The missing war: Why the 2025 NSS needs a political warfare strategy to defeat the CRInK in the gray zone
In 1982 Ronald Reagan signed National Security Decision Directive 32. It was eight pages long. It named the enemy. It defined the threat. It laid out the global and regional objectives. It integrated diplomatic, informational, economic, and military power. It told the commanders and the agencies how to act, what to prioritize, and where to accept risk. It directed a political warfare strategy that ran from Central America to Europe to Asia. And it put America on the final glide path to winning the Cold War.
It was the gold standard because it was a real strategy. It was executable. It was focused. It had an enemy. It had a theory of victory.

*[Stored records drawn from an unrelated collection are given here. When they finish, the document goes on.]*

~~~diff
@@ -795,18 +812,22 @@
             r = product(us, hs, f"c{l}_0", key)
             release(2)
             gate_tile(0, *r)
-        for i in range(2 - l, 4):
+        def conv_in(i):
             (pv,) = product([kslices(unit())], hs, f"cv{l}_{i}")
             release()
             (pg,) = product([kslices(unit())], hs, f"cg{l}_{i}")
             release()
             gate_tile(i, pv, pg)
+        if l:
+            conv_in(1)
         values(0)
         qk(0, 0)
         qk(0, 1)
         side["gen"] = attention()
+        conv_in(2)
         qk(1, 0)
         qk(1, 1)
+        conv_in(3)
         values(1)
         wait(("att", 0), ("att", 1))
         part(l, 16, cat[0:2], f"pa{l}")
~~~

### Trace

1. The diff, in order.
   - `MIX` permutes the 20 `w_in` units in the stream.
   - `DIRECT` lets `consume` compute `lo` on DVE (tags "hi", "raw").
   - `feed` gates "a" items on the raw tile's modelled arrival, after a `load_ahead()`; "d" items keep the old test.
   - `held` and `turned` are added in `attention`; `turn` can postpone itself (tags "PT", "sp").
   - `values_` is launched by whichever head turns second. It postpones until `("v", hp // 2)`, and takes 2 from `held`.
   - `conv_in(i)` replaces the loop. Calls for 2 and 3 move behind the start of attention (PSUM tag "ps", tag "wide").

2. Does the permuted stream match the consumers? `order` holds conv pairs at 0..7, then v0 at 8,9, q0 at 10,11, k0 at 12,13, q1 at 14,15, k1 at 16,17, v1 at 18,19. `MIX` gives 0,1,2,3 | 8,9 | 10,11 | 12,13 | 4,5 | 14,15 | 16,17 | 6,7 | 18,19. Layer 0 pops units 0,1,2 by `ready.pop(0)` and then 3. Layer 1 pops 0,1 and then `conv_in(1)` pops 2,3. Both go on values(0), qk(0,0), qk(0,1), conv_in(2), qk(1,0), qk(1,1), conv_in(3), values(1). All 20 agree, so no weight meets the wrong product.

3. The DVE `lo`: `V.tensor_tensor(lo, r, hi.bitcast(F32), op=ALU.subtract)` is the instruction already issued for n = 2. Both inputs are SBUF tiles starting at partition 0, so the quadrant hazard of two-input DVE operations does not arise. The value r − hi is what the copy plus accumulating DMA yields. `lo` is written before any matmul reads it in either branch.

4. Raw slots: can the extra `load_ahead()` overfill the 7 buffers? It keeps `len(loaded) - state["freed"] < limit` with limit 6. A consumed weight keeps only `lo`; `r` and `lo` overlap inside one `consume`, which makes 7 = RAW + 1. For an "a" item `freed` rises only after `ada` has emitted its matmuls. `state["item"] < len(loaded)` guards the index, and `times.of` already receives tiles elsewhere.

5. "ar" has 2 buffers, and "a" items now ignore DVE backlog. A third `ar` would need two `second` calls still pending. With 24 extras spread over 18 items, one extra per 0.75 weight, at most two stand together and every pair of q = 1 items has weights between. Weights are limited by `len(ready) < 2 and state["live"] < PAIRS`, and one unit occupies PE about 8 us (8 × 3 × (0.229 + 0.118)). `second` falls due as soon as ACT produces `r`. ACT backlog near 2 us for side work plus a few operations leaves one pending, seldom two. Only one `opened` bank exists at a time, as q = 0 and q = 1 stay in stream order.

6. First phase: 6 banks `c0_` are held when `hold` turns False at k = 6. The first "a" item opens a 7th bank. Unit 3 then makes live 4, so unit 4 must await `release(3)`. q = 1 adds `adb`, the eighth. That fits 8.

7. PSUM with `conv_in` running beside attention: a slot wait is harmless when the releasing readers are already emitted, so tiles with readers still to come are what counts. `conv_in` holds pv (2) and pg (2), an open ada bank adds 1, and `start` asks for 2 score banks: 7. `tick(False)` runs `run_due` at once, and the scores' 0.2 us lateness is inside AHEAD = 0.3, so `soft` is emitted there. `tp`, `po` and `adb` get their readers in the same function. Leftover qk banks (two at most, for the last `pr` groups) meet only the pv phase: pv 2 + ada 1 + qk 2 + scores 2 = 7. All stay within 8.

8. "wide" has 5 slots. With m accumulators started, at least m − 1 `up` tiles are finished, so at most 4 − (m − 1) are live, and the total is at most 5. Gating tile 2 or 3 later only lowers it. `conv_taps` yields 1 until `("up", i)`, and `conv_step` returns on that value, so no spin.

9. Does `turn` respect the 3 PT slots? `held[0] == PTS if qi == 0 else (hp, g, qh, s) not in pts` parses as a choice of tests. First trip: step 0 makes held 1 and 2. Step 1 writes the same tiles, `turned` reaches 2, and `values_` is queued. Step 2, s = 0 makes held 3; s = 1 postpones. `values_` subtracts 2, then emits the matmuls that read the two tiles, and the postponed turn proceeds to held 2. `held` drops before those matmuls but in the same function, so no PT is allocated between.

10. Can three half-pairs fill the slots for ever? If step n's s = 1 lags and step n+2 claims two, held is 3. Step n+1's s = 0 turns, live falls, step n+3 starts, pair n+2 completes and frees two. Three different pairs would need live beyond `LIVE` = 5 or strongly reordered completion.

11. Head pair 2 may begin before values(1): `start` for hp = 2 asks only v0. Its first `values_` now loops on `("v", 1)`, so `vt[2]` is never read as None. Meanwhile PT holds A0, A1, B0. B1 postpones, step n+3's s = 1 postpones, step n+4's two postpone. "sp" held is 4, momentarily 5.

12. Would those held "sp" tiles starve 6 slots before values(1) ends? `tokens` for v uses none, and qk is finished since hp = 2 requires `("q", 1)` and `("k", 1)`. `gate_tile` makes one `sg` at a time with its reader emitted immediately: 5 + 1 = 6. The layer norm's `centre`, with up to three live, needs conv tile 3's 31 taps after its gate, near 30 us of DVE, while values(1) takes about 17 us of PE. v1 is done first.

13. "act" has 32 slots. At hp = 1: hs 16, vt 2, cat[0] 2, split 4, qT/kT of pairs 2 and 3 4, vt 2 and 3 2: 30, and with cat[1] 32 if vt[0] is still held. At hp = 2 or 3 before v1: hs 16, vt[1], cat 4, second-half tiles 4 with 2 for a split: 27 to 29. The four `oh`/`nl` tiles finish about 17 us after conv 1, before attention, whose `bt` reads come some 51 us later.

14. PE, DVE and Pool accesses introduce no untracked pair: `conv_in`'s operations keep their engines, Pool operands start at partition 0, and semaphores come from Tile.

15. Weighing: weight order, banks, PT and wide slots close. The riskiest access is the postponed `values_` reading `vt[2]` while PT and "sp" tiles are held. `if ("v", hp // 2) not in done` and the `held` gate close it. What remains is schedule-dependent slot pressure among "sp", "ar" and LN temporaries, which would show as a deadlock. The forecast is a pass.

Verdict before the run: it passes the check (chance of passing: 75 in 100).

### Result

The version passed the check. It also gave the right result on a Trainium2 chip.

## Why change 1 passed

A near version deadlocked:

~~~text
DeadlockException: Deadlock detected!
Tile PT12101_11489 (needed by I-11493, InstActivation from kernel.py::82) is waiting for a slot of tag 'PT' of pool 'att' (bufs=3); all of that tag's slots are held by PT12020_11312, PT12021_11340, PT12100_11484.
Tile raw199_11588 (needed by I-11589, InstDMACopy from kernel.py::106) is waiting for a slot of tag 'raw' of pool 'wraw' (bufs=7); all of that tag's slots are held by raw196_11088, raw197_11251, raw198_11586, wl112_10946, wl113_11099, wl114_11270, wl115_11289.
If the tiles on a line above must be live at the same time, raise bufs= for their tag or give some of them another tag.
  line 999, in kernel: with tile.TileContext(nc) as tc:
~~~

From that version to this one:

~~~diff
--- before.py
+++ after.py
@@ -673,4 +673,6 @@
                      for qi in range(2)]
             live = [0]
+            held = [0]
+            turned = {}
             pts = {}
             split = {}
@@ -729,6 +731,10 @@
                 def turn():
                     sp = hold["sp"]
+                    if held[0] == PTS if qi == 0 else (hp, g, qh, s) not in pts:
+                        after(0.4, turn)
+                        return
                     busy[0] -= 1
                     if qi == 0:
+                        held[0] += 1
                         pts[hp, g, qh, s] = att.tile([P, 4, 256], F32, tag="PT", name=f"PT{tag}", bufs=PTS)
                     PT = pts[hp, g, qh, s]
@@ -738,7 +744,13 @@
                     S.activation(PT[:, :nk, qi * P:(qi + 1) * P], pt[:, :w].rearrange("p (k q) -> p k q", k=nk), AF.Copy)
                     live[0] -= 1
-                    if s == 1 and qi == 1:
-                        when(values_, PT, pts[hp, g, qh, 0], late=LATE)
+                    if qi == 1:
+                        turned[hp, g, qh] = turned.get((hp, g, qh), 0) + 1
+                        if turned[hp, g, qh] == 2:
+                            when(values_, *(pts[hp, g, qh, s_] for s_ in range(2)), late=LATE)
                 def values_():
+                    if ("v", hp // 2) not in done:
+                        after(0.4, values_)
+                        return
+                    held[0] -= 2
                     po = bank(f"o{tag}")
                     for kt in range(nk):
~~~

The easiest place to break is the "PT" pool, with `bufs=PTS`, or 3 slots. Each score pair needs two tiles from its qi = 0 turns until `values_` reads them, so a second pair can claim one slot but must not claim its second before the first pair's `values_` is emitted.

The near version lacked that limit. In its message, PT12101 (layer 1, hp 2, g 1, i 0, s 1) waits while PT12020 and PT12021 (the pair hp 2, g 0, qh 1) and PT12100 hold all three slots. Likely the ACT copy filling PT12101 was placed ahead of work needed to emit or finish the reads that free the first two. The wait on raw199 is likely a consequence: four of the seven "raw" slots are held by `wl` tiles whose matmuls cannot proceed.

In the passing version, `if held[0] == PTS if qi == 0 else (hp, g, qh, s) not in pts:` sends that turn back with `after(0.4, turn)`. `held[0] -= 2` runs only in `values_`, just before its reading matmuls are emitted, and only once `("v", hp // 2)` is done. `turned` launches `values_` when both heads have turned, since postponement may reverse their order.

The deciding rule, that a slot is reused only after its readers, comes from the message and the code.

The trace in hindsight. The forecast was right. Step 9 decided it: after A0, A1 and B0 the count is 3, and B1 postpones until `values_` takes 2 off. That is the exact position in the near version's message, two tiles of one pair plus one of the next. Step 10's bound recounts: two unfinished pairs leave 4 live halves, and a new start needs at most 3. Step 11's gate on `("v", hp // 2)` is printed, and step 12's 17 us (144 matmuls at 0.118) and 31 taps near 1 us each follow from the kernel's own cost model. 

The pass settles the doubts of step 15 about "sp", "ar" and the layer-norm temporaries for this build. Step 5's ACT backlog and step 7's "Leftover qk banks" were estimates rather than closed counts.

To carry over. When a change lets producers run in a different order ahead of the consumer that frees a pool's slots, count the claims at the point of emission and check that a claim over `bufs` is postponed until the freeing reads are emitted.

The world today is not as different as we pretend. Once again, the United States faces a coalition of hostile authoritarian powers with shared aims. China. Russia. Iran. north Korea. The Dark Quad. The CRInK. Together they seek to fracture the free world and tilt history back toward iron rule. They want to drive wedges into alliances, tear at the seams of democratic societies, and shape global institutions to be safe for authoritarian power. They work in the shadows because they know that conventional or nuclear war with the United States brings unacceptable cost. So they fight us in the gray zone. They use political warfare, cyber operations, information manipulation, dark networks, proxy forces, and economic coercion. And they do it with growing coordination.